The duality of tipping

May 6, 2019 (615 words) :: The practice of tipping manages to be simultaneously highly capitalist yet weirdly outside the sphere of market relations.
Tags: ideology

This post is day 126 of a personal challenge to write every day in 2019. See the other fragments, or sign up for my weekly newsletter.


Another short fragment, building on yesterday’s fragment about Adam Smith’s mother. I’ve often thought that tipping (for service work) has a weird sort of duality. On the one hand, it operates according to an extremely capitalist logic: if you want to get someone to work harder, your best strategy is to pay them very little, so they have to get most of their paycheck through tips. The threat of not being able to pay their bills, or the promise of being able to afford a better life, is used to motivate workers to provide a “better” (more obsequious, more entertaining, more efficient) service for customers. Money is seen as the primary motivator here, rather than, say, personal satisfaction in wanting to do a good job, or caring about the people they’re serving.

On the other hand, in some ways, the practice of tipping relies on a rejection of capitalist rationality. Especially in large cities, a lot of tipping takes place under transactions where neither participant expects to see the other again. Sometimes the tipping occurs only after the service itself has taken place, long after the parties involved have parted: in an Uber or Lyft ride, you don’t even get the option of tipping until your ride is over, after which you get to choose a % tip (including $0) from the safety of your smartphone.

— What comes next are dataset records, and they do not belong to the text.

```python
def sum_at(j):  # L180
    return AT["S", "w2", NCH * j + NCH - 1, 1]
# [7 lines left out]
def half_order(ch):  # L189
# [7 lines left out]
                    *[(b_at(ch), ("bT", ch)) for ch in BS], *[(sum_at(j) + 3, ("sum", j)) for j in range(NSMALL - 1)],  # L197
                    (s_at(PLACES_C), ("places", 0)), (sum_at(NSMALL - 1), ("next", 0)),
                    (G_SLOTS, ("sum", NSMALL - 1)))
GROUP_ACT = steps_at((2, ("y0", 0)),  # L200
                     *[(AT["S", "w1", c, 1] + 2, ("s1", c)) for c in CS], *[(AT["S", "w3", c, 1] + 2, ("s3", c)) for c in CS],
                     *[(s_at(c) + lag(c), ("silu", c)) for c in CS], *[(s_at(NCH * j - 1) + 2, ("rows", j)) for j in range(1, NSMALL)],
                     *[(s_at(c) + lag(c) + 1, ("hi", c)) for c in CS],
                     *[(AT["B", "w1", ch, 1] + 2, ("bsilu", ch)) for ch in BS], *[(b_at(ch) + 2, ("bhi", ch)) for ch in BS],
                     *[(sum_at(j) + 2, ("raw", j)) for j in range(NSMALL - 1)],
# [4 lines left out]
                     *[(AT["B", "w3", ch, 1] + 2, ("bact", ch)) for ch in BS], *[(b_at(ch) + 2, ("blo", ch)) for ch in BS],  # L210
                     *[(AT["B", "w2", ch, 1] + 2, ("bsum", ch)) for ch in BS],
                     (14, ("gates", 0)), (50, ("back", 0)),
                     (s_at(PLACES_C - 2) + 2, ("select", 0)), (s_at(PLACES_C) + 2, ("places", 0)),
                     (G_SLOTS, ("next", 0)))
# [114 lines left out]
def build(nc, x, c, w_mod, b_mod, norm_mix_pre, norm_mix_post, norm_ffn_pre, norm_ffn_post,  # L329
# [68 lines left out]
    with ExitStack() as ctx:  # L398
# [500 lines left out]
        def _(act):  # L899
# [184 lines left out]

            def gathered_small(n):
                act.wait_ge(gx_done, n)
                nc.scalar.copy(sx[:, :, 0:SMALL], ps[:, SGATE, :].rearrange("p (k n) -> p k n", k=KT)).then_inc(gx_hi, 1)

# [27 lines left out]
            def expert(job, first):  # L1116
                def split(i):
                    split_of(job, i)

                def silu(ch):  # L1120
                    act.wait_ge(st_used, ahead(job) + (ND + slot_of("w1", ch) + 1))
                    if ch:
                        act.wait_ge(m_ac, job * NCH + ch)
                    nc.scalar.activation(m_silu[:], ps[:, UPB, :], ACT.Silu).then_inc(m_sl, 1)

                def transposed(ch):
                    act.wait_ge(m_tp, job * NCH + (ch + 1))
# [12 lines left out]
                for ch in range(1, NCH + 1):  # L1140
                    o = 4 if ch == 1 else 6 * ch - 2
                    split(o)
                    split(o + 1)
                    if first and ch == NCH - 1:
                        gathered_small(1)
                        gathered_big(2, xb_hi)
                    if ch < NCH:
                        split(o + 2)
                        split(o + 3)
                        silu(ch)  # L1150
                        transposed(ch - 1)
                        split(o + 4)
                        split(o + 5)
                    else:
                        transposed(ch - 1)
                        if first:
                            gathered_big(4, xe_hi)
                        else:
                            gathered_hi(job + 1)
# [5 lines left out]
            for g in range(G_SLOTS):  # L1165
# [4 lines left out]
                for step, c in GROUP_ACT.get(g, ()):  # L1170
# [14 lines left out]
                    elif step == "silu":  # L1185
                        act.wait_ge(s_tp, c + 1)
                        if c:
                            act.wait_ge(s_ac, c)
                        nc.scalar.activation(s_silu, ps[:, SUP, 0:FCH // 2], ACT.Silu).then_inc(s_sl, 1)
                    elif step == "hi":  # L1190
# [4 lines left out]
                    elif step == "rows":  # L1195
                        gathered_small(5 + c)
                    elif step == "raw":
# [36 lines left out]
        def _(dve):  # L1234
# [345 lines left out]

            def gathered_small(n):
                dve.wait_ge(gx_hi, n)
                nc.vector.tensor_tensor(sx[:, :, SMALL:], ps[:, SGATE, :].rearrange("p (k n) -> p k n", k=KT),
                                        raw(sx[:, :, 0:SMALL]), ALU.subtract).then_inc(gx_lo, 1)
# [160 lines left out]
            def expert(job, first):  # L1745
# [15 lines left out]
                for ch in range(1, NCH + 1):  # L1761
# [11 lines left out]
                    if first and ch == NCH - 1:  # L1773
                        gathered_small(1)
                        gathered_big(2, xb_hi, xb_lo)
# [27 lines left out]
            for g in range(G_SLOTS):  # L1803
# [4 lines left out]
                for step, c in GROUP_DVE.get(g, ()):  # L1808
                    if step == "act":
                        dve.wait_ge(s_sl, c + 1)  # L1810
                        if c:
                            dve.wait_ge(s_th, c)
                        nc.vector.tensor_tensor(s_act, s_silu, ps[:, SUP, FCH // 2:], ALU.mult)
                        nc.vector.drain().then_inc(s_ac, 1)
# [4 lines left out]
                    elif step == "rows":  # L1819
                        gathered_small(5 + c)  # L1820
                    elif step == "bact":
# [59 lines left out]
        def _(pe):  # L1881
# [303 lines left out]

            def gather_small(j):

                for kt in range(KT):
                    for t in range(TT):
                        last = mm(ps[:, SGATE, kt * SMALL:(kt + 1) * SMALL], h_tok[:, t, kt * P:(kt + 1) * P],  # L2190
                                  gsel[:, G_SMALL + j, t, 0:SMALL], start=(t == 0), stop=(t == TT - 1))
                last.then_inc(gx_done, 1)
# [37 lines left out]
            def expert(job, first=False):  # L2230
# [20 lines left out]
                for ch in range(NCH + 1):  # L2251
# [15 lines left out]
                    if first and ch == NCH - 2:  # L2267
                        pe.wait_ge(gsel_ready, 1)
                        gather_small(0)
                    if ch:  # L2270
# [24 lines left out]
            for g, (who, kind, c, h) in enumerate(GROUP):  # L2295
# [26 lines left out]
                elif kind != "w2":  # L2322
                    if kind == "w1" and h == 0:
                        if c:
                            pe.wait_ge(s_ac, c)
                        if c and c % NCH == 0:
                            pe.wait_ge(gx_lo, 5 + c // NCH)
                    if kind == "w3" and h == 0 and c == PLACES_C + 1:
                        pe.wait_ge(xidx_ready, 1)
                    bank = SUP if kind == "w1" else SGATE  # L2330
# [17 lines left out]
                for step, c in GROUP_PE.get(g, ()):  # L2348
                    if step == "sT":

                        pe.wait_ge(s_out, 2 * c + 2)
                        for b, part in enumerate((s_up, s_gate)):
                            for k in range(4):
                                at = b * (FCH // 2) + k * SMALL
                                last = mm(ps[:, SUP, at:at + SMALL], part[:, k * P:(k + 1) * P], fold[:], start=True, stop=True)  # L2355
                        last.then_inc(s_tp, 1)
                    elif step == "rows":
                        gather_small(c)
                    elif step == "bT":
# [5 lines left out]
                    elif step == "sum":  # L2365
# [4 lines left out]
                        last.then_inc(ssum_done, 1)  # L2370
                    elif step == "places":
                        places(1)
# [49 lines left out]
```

In cases like that, why do people bother tipping at all? It’s clearly not a matter of self-interest for you to tip, if it’s after the service is over and you don’t plan on seeing them again. Tipping more or less doesn’t do anything to ensure a better service for yourself in the past or future. If you do choose to tip, sometimes it’s because you genuinely don’t care about keeping that money (the multiple taps it takes to set the tip to 0 is not worth the savings), which is itself an indication of the limitations of the idea of capitalist rationality. Sometimes it’s because you care about the worker: you know that their wages are low, and while you can’t fix the system that has allowed their wages to be so low, you can at least do your bit to help them survive another day. Sometimes it’s because someone you know is watching, and you don’t want them to think you’re cheap, but that is itself a social norm which is outside the sphere of market-mediated relations.

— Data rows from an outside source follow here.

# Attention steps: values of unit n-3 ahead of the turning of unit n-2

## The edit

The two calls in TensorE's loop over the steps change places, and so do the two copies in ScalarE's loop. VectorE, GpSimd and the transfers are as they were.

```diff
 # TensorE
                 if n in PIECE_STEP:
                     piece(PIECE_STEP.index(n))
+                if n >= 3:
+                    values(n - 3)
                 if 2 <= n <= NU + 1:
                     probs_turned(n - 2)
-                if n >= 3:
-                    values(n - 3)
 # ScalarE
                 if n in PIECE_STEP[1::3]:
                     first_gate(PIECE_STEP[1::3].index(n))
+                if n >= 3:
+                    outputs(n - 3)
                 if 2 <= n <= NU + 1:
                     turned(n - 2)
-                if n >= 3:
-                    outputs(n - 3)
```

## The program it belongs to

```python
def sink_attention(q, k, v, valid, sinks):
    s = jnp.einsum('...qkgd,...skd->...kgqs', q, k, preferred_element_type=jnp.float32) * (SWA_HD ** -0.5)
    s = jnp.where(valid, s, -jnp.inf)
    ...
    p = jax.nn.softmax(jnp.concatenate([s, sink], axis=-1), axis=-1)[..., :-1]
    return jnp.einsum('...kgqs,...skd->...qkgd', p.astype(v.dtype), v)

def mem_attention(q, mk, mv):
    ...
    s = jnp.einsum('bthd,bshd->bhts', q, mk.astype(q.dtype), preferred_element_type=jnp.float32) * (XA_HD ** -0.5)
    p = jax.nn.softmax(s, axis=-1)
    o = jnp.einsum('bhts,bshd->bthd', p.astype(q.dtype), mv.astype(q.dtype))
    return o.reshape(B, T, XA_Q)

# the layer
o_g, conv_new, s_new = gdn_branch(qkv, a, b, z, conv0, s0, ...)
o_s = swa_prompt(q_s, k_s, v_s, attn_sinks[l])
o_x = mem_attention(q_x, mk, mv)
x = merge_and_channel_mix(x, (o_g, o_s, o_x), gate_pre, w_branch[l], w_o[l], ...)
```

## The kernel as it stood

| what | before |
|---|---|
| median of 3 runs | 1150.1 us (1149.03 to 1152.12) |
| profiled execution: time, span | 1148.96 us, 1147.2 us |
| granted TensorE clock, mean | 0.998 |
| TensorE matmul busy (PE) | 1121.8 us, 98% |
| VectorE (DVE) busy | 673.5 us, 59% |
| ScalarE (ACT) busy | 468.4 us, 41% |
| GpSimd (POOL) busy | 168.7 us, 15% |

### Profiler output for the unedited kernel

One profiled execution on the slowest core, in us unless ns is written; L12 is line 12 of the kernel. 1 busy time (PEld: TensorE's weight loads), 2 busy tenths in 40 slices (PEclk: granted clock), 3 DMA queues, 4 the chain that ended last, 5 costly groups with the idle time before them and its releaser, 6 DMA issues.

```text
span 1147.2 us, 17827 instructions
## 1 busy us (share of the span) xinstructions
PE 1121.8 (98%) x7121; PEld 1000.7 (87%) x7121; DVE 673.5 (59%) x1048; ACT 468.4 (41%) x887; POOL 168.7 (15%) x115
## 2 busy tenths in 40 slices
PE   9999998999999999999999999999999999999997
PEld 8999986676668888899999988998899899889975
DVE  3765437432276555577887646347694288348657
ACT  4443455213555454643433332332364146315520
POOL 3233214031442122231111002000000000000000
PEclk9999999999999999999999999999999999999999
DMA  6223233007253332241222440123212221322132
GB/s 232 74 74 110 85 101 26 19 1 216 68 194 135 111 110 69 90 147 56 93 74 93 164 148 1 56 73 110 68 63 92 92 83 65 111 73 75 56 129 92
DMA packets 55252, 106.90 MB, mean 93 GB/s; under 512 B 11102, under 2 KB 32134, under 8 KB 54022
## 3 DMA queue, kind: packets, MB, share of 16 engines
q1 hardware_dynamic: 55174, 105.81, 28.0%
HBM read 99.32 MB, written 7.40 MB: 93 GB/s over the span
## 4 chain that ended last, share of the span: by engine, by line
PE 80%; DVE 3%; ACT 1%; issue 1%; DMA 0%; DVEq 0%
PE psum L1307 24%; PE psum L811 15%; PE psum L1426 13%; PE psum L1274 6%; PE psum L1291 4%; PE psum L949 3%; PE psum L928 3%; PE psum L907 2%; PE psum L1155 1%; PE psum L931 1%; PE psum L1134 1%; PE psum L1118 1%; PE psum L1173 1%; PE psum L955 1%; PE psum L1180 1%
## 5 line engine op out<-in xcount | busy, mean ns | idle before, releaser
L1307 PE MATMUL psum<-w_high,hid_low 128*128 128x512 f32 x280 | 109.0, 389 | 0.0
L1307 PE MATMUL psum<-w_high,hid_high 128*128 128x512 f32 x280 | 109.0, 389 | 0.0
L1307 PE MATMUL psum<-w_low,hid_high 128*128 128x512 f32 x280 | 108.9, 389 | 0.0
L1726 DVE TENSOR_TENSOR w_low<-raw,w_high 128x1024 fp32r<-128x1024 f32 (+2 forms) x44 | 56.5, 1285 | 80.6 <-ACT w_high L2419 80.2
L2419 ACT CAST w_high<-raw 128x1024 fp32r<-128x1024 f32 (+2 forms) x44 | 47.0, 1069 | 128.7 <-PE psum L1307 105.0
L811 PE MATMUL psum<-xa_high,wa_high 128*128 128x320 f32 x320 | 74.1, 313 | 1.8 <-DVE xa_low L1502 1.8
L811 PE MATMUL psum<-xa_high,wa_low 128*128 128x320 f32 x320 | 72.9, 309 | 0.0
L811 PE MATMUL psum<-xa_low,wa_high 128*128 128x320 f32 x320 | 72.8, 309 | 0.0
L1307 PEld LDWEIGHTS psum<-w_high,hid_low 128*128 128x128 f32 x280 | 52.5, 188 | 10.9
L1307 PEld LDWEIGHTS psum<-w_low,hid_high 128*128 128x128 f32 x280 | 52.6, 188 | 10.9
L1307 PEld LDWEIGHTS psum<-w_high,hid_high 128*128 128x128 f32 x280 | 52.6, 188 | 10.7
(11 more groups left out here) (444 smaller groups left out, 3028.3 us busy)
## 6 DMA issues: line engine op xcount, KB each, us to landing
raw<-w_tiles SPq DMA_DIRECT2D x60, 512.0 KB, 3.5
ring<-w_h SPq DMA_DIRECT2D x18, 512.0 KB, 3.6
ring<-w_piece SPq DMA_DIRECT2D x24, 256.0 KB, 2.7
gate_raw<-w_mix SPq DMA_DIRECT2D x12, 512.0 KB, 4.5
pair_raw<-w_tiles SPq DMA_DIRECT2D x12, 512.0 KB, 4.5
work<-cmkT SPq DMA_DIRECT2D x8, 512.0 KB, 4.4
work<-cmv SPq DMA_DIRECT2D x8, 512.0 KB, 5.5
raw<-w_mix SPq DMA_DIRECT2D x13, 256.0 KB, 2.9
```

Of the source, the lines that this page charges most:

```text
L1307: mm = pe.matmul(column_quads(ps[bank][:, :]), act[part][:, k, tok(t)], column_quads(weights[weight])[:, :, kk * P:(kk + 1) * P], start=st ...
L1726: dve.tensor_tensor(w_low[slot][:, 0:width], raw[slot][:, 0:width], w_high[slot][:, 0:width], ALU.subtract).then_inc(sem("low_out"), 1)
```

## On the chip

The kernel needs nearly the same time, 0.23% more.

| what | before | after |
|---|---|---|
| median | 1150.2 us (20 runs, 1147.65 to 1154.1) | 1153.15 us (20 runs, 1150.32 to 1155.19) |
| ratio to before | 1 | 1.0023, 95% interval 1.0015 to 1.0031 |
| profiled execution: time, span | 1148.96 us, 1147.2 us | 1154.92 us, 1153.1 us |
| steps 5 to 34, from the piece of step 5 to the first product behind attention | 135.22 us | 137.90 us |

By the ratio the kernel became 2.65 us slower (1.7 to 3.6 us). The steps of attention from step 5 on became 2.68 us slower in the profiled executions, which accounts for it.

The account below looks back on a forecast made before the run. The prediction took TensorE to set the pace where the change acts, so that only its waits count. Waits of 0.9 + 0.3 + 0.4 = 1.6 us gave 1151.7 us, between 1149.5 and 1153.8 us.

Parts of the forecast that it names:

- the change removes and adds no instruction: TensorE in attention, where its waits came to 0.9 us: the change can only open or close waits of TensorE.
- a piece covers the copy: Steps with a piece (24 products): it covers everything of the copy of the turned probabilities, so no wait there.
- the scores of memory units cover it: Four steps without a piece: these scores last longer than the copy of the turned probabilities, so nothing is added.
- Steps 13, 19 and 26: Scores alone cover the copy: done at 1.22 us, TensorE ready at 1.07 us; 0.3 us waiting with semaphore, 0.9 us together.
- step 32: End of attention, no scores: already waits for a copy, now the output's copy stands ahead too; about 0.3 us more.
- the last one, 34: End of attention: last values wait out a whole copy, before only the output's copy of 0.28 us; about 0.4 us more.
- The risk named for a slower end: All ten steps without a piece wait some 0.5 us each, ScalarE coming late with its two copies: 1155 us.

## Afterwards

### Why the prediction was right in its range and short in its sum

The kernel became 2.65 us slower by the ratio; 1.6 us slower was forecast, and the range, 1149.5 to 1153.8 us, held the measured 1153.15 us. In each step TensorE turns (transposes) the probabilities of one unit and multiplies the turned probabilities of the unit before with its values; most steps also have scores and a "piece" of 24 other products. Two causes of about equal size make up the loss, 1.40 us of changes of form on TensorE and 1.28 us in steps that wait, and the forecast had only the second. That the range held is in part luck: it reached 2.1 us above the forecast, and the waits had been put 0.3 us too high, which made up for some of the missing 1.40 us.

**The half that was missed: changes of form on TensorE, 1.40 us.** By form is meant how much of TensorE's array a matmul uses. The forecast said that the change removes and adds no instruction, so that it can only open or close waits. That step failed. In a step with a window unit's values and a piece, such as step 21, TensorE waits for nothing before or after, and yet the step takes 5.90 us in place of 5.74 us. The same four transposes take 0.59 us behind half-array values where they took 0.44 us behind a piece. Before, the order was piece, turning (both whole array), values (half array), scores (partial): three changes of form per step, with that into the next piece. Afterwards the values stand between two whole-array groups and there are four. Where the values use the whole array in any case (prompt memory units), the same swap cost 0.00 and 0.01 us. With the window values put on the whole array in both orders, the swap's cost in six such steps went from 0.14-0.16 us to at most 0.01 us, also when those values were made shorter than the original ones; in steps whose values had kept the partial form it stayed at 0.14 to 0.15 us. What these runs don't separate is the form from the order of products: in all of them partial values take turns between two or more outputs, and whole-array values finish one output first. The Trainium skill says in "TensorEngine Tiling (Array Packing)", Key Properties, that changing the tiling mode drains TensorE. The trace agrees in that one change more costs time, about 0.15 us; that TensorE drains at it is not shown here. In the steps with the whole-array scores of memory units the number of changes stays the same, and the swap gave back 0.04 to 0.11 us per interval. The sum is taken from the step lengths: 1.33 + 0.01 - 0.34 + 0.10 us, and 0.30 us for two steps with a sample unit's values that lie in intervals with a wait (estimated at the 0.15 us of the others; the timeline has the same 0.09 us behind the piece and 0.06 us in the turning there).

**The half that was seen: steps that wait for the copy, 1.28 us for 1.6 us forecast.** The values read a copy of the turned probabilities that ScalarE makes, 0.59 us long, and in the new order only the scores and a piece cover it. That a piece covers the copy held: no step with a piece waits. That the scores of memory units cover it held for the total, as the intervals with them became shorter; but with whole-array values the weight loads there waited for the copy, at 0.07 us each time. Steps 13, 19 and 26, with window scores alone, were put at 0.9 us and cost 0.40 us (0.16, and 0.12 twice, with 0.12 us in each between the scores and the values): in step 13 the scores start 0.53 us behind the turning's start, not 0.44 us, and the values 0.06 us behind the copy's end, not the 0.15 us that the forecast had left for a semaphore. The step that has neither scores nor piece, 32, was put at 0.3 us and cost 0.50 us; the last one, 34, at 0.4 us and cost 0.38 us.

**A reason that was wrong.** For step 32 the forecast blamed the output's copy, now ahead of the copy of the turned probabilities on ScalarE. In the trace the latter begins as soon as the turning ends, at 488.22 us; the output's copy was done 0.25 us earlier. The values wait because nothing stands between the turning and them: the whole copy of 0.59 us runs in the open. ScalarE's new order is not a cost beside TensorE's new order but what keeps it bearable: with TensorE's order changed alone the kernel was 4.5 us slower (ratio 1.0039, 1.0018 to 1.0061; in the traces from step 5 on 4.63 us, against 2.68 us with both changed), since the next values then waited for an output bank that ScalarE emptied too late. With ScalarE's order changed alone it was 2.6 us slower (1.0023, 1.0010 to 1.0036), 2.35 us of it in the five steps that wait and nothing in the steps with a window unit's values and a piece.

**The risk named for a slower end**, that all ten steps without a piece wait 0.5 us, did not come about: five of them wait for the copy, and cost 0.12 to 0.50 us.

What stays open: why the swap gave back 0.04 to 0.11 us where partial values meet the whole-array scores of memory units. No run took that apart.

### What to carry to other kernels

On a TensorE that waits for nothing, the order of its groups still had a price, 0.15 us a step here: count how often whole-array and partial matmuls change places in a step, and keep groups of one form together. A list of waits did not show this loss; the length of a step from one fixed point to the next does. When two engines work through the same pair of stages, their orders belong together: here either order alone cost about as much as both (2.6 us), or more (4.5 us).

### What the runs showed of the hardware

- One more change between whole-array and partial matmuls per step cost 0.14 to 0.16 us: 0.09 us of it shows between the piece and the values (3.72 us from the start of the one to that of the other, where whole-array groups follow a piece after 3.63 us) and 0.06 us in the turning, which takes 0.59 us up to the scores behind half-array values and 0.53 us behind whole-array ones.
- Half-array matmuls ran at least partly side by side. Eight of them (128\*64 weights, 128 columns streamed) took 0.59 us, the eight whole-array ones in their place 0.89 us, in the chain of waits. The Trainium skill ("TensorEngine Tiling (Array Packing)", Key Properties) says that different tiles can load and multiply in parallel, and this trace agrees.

The point is that tipping - on the surface, a highly capitalist practice - largely only functions because of non-capitalist social relations. Capitalism has co-opted societal bonds that make people care about each other and even give money to others without receiving anything in return, in order to use it as a tool to discipline workers.

Having service workers reliant on tipping for their wages is a political choice, not merely a matter of efficiency. Workers don’t need the carrot and stick of monetary incentives in order to be good at their job - the more humane alternative is to pay them well regardless, and create an environment that makes them want to do a good job on account of their social bonds with customers and co-workers.

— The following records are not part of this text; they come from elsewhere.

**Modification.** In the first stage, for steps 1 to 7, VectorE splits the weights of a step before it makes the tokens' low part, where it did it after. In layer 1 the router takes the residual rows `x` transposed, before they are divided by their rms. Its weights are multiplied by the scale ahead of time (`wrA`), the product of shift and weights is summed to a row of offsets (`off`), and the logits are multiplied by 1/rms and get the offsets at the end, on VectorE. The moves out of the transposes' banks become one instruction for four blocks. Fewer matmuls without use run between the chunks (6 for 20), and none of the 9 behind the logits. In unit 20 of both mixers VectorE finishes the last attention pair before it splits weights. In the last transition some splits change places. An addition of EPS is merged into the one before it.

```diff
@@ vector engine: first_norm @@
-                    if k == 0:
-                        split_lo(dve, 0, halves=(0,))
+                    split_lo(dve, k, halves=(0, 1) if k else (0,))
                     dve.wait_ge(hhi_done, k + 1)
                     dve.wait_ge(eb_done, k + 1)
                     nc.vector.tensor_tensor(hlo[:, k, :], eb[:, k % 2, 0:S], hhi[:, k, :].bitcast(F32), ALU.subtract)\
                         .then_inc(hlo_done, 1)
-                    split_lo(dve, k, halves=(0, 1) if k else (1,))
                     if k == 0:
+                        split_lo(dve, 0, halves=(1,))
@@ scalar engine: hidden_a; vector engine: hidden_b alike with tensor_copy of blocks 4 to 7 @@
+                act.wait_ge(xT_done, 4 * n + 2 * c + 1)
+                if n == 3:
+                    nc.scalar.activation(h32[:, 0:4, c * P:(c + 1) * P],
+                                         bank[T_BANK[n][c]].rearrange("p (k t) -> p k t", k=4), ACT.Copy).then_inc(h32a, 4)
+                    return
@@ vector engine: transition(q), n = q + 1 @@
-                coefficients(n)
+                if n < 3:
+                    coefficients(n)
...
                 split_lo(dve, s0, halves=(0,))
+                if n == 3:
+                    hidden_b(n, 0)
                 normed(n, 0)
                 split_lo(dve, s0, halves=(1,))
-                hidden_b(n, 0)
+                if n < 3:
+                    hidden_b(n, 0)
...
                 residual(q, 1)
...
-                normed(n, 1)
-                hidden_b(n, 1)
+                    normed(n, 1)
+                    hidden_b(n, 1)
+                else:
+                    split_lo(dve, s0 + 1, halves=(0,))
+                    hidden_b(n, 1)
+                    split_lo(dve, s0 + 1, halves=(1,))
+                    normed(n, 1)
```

In the US, the federal tipped minimum wage is $2.13. The resulting overreliance on tipping that this implies creates a system of intense workplace control, one that suppresses wages while squeezing more work out of workers - all under the guise of customer service. But it’s not a zero-sum game between customers and service workers. The real villain here is capital, i.e., anyone whose return on investment comes from extracting surplus value from service workers. Abolish tipping, sure, but also, abolish capital.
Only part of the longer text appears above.